> SUPPLIED RECORDS
______
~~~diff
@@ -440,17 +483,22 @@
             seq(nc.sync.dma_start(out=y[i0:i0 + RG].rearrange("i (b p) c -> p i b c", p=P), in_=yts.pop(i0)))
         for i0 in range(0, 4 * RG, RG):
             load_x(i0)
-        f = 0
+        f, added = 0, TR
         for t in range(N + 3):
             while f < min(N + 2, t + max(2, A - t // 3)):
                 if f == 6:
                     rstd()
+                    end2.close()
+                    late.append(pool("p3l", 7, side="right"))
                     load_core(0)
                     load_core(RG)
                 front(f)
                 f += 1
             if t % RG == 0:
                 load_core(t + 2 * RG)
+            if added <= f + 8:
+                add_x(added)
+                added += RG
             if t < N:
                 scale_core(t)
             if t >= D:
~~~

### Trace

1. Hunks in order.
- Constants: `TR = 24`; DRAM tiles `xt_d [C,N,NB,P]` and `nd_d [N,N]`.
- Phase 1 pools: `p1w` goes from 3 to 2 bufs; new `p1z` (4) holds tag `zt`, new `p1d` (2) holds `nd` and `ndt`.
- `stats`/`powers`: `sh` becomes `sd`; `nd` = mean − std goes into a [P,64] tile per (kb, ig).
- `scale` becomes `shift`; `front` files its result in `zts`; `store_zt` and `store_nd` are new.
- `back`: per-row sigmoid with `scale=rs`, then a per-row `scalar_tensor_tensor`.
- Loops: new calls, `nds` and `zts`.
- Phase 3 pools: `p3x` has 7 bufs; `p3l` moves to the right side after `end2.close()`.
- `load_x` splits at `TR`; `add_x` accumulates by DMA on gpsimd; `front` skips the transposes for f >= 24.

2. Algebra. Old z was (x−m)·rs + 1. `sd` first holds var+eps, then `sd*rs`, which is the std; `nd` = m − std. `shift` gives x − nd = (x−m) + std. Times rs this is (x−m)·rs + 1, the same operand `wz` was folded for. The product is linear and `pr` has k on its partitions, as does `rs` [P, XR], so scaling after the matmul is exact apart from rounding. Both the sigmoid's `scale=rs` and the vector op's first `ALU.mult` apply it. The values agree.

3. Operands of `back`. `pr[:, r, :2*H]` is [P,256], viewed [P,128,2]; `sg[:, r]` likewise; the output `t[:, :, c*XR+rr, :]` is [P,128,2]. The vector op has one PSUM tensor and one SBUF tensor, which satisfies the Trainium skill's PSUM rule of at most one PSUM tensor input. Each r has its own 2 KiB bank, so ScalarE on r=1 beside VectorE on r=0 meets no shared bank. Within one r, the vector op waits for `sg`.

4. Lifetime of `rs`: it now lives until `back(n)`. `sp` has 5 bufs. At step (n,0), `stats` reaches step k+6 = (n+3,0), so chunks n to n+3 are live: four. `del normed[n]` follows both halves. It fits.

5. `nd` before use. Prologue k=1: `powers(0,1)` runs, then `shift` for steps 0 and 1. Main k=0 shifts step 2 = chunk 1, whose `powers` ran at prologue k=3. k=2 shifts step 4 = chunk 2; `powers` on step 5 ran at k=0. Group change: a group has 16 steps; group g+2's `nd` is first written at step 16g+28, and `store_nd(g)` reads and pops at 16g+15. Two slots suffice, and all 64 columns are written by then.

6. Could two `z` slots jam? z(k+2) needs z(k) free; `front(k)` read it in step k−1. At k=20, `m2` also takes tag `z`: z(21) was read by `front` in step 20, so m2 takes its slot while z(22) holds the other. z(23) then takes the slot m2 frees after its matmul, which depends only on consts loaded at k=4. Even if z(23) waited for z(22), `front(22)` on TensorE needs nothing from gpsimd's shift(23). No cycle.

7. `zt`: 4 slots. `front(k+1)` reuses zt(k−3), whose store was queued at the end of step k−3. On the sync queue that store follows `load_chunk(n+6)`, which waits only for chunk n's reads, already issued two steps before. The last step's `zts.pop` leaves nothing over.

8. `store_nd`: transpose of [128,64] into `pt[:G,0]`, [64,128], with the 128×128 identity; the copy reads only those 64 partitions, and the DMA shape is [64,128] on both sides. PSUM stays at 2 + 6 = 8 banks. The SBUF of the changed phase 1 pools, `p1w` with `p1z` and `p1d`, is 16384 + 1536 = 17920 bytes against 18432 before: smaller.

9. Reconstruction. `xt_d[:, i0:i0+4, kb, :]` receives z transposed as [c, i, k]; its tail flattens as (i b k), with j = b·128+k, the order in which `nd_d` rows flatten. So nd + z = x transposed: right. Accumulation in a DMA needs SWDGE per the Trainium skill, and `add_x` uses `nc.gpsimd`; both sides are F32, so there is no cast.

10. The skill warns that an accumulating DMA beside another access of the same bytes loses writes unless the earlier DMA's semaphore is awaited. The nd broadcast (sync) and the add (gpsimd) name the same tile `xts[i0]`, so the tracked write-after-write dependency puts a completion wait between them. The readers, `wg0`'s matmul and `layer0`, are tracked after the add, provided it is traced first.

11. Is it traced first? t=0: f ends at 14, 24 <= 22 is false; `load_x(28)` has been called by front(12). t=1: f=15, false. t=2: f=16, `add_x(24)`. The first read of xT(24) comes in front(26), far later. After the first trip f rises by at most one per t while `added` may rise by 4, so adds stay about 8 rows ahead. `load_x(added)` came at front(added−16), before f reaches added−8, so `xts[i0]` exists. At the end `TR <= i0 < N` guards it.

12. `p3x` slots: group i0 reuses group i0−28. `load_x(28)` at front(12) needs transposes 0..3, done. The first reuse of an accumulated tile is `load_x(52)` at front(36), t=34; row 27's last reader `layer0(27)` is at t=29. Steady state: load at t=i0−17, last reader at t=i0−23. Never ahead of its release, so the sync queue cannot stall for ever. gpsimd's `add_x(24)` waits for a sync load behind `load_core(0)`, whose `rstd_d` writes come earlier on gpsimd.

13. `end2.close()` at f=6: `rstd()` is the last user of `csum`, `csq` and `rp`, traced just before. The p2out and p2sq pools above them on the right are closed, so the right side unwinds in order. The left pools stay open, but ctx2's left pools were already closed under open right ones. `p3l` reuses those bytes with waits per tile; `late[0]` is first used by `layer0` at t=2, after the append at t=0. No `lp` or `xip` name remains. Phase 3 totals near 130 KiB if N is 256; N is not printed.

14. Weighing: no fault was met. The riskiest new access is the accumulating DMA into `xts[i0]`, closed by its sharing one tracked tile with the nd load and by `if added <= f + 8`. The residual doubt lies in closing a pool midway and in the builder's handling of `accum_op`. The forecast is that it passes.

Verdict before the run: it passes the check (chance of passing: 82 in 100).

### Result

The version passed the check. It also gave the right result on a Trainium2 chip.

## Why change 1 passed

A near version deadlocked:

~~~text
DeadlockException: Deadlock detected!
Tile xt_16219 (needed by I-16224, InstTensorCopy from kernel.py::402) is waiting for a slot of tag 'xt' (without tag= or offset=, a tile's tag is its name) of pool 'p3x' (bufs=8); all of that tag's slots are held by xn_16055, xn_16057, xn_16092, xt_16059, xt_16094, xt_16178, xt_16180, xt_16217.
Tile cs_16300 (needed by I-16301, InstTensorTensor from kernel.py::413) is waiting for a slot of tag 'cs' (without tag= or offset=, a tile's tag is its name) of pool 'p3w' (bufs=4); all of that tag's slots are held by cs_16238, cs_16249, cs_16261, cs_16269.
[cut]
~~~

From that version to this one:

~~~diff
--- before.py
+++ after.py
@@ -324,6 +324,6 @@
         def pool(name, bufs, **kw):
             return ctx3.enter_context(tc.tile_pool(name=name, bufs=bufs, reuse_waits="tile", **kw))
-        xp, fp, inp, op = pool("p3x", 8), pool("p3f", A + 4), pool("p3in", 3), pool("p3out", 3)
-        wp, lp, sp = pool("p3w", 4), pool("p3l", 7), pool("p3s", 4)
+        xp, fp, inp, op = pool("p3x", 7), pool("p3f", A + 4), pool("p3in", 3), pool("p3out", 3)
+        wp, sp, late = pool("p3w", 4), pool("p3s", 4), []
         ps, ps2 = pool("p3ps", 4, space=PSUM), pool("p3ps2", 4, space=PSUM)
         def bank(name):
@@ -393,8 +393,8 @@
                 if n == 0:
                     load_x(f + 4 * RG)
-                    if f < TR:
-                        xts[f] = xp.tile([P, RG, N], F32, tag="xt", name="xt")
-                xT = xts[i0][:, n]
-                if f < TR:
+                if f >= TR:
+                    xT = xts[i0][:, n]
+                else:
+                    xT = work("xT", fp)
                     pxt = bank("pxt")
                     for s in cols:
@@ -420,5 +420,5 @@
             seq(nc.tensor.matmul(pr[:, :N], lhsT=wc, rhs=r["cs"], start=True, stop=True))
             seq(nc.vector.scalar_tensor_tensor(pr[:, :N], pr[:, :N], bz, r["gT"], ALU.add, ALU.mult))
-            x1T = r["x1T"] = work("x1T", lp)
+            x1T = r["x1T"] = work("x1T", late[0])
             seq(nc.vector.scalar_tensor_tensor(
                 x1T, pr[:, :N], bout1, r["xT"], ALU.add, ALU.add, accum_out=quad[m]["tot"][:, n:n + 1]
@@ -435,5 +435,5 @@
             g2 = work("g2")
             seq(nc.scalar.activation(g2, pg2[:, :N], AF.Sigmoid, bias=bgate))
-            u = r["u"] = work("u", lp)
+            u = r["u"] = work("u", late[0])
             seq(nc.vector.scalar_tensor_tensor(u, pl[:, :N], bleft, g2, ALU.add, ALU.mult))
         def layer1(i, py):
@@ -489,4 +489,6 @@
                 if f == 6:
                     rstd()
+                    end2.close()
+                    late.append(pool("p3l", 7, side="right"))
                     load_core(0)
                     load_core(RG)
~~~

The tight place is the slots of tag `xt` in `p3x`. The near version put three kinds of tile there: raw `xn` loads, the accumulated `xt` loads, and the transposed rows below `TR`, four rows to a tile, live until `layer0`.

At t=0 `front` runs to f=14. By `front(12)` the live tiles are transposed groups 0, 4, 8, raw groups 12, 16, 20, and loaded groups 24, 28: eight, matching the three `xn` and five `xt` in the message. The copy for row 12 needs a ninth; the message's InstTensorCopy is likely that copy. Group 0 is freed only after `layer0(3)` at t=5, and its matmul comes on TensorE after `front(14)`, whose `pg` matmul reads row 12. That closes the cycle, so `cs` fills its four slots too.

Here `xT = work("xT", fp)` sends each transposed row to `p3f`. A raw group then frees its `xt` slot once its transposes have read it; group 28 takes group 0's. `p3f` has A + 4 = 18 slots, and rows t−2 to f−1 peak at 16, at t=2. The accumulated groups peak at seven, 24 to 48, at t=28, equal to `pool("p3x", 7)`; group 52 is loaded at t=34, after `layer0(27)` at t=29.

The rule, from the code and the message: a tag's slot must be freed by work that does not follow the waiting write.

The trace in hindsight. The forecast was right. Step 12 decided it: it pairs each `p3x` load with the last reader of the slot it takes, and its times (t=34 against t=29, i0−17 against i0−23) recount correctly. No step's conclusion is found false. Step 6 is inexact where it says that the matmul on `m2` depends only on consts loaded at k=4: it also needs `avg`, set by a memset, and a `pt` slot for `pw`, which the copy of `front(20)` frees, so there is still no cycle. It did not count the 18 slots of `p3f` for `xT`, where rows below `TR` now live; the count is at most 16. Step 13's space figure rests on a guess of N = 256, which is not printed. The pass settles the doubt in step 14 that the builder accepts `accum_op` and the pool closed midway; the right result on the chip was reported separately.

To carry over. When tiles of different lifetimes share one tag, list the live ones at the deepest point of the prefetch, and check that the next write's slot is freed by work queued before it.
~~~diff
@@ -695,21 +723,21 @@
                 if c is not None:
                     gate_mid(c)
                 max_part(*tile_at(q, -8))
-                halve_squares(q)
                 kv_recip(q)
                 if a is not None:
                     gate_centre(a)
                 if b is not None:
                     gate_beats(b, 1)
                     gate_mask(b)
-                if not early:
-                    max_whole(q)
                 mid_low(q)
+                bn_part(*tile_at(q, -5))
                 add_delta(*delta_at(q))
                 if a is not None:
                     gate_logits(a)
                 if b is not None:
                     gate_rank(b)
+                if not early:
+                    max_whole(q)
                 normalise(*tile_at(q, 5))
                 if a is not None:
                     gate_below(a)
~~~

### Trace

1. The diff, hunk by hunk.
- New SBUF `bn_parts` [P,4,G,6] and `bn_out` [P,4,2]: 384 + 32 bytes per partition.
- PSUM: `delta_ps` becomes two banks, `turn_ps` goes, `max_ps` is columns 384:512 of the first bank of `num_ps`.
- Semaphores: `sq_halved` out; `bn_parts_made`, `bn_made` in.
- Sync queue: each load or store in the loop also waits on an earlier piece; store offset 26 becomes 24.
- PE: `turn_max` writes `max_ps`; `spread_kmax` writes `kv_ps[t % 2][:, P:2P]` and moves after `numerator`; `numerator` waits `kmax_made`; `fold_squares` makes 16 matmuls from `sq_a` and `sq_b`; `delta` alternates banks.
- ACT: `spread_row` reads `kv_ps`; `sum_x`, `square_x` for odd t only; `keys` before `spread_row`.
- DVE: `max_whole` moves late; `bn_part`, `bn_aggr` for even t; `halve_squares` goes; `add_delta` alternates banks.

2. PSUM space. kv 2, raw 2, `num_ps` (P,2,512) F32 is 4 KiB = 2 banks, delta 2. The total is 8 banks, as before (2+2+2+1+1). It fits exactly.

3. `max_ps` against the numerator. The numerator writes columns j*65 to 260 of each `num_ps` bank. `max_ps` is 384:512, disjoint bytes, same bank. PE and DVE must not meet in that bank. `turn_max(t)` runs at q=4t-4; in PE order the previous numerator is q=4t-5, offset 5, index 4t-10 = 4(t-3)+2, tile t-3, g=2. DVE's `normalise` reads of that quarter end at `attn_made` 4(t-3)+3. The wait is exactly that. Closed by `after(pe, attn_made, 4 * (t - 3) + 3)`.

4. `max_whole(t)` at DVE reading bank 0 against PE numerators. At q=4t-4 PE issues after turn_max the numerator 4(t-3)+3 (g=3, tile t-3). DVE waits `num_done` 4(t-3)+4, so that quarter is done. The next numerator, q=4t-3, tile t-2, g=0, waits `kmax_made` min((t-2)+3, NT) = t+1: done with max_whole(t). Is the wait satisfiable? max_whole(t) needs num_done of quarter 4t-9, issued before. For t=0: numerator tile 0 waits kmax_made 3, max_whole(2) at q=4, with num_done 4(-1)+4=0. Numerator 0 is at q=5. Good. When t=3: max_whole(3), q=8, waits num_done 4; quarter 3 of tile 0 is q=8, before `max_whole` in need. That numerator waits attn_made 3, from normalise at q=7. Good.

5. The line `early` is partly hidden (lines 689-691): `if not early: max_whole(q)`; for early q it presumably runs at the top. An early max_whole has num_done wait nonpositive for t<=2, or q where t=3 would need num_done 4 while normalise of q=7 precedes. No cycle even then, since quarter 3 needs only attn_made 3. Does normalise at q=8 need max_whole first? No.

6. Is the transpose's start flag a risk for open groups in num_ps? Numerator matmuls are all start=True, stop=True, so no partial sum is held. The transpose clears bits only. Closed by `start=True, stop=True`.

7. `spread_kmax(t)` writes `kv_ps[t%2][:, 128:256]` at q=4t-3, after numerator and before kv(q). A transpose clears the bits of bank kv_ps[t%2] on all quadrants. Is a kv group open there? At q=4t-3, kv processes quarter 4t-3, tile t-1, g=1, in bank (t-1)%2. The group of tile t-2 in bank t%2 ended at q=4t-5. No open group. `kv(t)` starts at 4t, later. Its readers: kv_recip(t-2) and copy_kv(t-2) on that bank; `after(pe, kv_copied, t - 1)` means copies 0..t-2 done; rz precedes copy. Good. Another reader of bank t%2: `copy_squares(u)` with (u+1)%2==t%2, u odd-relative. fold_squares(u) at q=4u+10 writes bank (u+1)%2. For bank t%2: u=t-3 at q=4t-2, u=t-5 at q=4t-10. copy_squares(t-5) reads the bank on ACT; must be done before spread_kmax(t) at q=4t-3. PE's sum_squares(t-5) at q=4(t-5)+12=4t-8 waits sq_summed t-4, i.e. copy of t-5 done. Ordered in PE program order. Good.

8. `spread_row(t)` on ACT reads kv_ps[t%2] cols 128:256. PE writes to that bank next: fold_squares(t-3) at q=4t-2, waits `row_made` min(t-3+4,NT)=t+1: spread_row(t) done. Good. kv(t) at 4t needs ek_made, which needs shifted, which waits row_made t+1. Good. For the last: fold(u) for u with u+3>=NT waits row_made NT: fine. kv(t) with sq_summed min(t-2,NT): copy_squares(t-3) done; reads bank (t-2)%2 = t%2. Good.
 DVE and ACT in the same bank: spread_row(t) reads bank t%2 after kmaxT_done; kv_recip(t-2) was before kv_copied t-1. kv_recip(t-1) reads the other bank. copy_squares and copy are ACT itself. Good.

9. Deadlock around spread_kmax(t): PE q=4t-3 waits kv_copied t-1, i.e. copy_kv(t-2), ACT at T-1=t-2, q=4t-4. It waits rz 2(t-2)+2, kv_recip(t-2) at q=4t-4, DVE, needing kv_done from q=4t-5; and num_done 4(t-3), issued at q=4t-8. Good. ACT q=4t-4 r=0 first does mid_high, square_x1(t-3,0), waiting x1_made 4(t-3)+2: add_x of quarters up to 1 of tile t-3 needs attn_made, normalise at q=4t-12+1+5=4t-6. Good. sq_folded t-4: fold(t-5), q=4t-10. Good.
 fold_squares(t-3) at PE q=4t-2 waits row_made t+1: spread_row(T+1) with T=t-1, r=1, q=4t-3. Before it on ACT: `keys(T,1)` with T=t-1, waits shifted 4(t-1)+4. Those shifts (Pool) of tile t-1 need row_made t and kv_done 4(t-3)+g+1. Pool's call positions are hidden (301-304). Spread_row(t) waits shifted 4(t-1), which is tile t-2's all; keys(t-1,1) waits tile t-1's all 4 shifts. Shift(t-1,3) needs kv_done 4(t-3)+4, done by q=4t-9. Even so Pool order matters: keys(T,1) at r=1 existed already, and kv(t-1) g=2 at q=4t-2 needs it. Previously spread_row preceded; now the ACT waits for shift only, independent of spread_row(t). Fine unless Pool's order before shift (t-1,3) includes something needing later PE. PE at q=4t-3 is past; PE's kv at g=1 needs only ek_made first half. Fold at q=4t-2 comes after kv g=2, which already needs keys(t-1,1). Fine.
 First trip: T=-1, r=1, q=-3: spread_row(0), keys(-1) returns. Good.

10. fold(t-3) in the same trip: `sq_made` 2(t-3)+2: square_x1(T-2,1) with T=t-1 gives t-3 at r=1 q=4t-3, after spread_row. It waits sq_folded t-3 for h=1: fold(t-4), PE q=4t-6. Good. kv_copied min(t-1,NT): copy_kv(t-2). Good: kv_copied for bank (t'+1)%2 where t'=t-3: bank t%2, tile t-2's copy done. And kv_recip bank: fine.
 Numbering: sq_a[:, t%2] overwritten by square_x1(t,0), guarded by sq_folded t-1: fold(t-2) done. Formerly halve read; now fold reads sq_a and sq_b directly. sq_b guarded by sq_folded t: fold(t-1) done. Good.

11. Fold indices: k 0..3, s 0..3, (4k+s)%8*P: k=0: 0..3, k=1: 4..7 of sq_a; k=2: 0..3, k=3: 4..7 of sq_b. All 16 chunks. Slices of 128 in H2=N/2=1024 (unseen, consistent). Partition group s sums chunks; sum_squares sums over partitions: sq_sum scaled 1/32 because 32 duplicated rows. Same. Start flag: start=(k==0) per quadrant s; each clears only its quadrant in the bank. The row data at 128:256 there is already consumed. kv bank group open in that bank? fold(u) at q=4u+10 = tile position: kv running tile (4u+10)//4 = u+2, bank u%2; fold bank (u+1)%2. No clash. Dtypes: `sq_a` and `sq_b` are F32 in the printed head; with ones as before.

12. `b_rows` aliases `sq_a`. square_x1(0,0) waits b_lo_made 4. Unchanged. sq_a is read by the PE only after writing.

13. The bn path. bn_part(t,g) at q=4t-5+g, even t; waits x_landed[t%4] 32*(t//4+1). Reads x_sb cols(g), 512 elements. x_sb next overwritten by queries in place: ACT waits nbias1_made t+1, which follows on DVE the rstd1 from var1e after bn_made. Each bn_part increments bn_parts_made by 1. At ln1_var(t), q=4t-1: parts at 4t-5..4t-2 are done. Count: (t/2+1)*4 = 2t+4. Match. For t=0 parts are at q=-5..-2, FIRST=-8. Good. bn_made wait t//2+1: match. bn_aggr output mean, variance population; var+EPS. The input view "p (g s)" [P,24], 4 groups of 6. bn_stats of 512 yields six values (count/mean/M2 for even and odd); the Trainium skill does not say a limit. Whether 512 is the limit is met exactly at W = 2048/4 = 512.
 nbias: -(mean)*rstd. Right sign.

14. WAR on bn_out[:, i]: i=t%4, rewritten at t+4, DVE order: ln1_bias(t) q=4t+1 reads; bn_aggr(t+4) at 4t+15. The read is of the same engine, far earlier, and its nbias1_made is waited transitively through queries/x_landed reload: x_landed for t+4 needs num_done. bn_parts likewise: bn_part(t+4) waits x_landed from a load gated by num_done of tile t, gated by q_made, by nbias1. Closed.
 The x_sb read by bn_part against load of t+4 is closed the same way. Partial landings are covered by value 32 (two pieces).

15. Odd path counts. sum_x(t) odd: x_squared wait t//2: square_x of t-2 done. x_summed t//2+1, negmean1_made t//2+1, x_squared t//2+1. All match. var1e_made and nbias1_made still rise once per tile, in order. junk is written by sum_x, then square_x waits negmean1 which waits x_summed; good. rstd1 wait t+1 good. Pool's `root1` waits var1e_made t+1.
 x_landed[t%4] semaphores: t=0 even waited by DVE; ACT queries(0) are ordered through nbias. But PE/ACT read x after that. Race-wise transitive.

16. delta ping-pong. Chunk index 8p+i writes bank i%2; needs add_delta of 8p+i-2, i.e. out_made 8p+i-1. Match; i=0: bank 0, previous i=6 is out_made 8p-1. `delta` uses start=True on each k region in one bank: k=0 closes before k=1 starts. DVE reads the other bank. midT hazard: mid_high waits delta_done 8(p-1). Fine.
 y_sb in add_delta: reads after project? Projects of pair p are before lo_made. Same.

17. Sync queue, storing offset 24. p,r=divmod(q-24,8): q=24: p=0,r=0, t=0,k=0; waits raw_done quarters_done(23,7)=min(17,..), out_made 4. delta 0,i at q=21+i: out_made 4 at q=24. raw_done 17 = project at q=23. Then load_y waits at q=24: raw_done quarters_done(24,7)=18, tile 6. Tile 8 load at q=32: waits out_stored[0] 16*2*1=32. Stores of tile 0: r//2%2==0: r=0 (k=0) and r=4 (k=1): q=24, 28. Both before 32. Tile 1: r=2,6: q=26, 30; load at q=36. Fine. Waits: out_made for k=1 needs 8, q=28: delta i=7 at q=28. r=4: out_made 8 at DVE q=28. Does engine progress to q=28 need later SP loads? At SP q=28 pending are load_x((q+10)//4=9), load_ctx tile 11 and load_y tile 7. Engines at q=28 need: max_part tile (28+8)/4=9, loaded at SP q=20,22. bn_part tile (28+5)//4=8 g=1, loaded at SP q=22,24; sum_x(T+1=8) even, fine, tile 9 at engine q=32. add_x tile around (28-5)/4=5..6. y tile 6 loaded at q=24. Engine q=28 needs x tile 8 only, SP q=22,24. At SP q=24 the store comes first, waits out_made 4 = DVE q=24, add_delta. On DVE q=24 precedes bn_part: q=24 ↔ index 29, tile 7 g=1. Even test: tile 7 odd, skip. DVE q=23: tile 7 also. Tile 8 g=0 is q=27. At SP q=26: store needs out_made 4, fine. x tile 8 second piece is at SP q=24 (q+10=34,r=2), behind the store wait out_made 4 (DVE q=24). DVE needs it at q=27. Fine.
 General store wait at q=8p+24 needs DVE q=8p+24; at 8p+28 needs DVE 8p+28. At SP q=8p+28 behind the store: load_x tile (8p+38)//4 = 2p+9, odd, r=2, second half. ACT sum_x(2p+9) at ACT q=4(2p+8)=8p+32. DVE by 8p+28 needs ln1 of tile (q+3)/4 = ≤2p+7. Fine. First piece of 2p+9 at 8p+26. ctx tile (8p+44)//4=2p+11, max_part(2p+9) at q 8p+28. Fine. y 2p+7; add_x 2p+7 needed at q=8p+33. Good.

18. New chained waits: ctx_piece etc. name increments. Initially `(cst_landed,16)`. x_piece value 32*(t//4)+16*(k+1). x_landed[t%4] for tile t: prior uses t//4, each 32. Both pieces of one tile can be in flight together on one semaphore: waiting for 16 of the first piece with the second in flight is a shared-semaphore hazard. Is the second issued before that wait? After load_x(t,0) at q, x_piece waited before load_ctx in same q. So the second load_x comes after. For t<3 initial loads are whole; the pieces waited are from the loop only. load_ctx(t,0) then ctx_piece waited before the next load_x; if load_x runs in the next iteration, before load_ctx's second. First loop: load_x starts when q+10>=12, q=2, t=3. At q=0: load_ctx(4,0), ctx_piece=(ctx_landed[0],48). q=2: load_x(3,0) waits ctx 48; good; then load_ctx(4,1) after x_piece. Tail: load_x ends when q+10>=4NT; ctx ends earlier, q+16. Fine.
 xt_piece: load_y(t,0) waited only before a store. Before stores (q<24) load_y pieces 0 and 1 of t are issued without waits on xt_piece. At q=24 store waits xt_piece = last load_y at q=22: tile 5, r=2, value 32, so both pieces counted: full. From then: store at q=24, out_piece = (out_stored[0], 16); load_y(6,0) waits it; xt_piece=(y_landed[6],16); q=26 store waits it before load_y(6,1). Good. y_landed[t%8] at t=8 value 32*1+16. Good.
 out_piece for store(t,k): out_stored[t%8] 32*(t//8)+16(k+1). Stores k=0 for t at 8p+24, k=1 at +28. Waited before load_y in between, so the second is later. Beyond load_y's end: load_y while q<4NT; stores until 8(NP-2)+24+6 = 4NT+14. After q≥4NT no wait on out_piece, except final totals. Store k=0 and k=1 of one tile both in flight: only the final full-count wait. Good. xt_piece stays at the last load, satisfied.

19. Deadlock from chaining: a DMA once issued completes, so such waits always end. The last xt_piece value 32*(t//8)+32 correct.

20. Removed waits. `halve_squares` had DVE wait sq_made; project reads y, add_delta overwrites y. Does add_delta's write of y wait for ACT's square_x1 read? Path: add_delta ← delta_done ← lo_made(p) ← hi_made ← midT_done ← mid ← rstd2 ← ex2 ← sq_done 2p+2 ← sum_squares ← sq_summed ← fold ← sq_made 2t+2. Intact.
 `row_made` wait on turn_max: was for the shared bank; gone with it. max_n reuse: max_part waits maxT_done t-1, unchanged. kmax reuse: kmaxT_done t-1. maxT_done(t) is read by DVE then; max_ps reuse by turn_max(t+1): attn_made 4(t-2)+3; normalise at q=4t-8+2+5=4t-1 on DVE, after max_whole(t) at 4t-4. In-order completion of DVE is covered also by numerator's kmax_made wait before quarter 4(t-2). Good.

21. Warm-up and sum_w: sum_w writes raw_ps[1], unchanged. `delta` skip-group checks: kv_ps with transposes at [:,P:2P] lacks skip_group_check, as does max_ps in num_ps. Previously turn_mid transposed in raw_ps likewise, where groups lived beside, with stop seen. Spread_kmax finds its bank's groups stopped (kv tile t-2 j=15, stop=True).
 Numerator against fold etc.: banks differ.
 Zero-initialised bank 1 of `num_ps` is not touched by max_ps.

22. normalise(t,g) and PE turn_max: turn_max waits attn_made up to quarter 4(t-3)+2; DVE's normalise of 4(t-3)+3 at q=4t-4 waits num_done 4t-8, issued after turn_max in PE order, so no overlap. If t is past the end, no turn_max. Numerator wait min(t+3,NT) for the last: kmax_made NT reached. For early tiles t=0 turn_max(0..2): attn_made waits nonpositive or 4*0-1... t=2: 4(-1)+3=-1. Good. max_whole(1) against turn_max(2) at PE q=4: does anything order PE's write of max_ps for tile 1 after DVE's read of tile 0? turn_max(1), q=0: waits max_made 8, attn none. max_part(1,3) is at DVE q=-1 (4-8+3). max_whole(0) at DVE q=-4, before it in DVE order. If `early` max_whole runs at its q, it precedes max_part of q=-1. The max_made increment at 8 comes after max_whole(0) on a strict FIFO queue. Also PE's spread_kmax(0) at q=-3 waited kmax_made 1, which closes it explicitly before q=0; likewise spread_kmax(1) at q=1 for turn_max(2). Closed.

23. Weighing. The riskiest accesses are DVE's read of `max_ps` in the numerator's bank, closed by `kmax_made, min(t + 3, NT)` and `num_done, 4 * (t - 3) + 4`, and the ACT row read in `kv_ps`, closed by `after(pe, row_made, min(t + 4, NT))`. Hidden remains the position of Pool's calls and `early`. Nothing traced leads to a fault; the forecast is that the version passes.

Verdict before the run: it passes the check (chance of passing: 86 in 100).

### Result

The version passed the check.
______
> AIM OF THE TASK
Read each line of the material, and wherever the word "powers" turns up, copy that line.

> YOUR RESPONSE
- `stats`/`powers`: `sh` becomes `sd`; `nd` = mean − std goes into a [P,64] tile per (kb, ig).
5. `nd` before use. Prologue k=1: `powers(0,1)` runs, then `shift` for steps 0 and 1. Main k=0 shifts step 2 = chunk 1, whose `powers` ran at prologue k=3. k=2 shifts step 4 = chunk 2; `powers` on step 5 ran at k=0. Group change: a group has 16 steps; group g+2's `nd` is first written at step 16g+28, and `store_nd(g)` reads and pops at 16g+15. Two slots suffice, and all 64 columns are written by then.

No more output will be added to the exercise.